Entropy Change Confusion

[laser1]

Homework Statement

Calculate the change in entropy for the system when $2$ moles of a diatomic perfect gas, for which the molar heat capacity at constant pressure is $\frac{7}{2} R$, is changed from 25 degrees Celsius and 1.50 atm to 135 degrees Celsius and 7.00 atm.

Relevant Equations

$\Delta S=\int_i^f \frac{dQ_\text{rev}}{T}$

Method 1 is the standard and (probably) the correct answer. I was fiddling around with it and don't understand why I get a different answer using method 2. If the gas is changing pressure, then it is changing volume. So why can't I sum up the entropy changes using method 2?

Using method 2 with V, by $PV=nRT$ I get $V_i=32.61 \text{ L}$ and $V_f=9.33 \text{ L}$. So plugging in I end up with $\Delta S = -7.7 \text{ J/K}$, whereas in method 1 I end up with $-7.3 \text{ J/K}$. With method 2 with P I get $-12.6 \text{ J/K}$.

 

[mjc123]

Plot the paths on a P-V graph to see clearly what is happening.
Method 1: a. Heat from Ti to Tf at constant pressure Pi;
b. Compress from Pi to Pf at constant temp Tf.
Method 2: a. Heat from Ti to Tf at constant volume Vi;
b. Compress from Vi to Vf at constant temp Tf.
What is the pressure at the start of step 2b? It is not Pi.
Your mistake is in saying "at constant T, Vf/Vi = Pi/Pf".
For the whole process, T is not constant, so Vf/Vi ≠ Pi/Pf

By the way, for method 2 using V, I get the same as for method 1 using P (-7.3 J/K). Check your calculations.

 

[vela]

And since you have the initial and final volumes, there's no reason to switch to pressures in method 2.

 

[laser1]

Plot the paths on a P-V graph to see clearly what is happening.
Method 1: a. Heat from Ti to Tf at constant pressure Pi;
b. Compress from Pi to Pf at constant temp Tf.
Method 2: a. Heat from Ti to Tf at constant volume Vi;
b. Compress from Vi to Vf at constant temp Tf.
What is the pressure at the start of step 2b? It is not Pi.
Your mistake is in saying "at constant T, Vf/Vi = Pi/Pf".
For the whole process, T is not constant, so Vf/Vi ≠ Pi/Pf

By the way, for method 2 using V, I get the same as for method 1 using P (-7.3 J/K). Check your calculations.

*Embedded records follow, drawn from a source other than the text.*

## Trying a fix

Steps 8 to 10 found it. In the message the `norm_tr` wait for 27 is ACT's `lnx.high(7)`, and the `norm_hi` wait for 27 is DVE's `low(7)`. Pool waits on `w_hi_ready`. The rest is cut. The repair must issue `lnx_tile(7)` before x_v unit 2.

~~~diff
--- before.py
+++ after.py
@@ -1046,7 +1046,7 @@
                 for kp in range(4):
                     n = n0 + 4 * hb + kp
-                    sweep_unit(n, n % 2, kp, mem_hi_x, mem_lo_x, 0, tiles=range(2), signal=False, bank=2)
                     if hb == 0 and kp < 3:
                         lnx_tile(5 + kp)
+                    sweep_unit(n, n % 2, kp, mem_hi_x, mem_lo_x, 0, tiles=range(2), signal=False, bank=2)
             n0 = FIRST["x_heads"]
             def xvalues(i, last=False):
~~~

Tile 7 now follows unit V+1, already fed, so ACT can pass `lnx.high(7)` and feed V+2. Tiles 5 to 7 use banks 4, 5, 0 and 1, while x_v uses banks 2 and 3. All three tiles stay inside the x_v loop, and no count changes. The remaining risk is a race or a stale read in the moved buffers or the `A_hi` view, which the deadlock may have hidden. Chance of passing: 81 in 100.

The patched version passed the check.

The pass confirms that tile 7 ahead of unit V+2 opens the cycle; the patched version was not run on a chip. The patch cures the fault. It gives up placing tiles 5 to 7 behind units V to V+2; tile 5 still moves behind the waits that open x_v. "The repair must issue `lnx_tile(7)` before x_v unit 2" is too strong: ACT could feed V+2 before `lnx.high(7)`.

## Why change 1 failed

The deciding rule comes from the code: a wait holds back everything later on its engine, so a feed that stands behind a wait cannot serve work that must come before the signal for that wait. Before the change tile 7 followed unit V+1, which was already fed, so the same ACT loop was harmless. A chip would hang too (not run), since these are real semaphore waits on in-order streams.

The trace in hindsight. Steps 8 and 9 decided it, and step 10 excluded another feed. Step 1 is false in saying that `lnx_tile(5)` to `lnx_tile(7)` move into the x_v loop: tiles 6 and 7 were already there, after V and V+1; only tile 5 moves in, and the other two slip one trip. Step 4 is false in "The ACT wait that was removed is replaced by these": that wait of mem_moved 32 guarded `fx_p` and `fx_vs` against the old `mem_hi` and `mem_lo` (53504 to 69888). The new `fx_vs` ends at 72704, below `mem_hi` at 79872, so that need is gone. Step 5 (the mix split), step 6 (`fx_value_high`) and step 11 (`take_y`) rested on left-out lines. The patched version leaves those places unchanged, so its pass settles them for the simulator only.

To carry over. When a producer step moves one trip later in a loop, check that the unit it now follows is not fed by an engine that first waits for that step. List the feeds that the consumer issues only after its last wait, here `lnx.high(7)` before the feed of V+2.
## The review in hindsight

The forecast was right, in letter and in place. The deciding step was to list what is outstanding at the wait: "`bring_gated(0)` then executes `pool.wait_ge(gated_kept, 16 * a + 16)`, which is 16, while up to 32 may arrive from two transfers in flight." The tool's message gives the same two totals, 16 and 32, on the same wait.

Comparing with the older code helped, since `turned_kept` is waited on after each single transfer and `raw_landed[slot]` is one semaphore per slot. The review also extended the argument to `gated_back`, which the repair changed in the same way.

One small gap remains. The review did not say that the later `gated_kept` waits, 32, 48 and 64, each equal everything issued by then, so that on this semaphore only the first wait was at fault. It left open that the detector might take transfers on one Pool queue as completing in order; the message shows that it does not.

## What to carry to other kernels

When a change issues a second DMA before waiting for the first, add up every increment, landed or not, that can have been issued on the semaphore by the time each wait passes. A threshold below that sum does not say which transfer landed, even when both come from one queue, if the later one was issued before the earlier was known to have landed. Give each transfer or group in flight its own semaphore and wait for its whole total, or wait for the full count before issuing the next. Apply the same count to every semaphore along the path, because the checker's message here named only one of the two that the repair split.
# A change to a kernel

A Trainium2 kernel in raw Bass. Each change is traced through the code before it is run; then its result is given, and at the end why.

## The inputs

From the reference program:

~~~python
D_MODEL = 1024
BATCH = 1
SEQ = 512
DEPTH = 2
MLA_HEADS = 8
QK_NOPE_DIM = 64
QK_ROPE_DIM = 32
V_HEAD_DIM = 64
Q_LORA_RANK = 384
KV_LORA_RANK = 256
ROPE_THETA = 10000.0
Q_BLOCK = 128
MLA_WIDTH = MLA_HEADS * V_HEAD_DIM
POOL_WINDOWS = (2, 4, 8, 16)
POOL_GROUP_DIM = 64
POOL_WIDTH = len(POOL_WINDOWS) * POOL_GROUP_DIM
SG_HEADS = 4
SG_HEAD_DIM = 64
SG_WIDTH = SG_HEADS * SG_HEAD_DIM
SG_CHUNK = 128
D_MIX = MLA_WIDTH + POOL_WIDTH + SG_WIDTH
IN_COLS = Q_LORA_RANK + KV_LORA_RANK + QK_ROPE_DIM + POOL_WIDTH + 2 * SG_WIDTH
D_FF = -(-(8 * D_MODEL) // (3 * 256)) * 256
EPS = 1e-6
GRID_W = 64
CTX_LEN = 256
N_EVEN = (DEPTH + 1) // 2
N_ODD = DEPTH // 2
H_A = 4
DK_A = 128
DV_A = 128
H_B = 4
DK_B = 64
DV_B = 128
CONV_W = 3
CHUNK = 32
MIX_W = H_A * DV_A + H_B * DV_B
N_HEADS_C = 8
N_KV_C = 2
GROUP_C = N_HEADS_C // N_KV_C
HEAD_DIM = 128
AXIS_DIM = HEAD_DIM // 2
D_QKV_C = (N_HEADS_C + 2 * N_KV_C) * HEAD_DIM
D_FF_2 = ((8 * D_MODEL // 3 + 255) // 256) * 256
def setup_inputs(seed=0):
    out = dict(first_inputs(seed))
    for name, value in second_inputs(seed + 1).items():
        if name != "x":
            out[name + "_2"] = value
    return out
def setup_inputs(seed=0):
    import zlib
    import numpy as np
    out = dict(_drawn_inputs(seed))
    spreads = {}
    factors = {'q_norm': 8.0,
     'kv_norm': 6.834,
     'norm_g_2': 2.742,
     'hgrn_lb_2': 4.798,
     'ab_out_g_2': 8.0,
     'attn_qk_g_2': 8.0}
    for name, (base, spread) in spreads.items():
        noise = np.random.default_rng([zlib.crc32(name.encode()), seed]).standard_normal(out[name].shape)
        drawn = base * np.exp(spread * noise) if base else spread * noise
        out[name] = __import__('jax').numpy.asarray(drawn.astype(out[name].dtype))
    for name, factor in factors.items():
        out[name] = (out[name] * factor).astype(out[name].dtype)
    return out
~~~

Thank you. Drawing it out was a good idea. Yes, in method 2 I used temp of 125 degrees rather than 135 degrees! It all works out now, cheers.

 

[laser1]

For the whole process, T is not constant, so Vf/Vi ≠ Pi/Pf

How do you derive $\Delta S = nR\ln\left(\frac{P_i}{P_f}\right)$ then?

 

[mjc123]

For method 1, step 1 is isobaric, so the whole change from Pi to Pf is isothermal (step 2).
For method 2 this is not true, so the equation does not apply.

 

[laser1]

For method 1, step 1 is isobaric, so the whole change from Pi to Pf is isothermal (step 2).

My understanding is that the formula $\Delta S = nR\ln(V_f/V_i)$ is still being used. However, the $V_i$ is not really the initial volume but the volume after the isobaric process is being done. Is this right?

 

[vela]

My understanding is that the formula $\Delta S = nR\ln(V_f/V_i)$ is still being used. However, the $V_i$ is not really the initial volume but the volume after the isobaric process is being done. Is this right?

Yes, but I wouldn't say "really the initial volume." That expression is the entropy change of an ideal gas for an isothermal process. Given that context, the initial and final volumes are the volume at the start and end of the isothermal process. Neither is some random volume that happened to be given in a problem statement.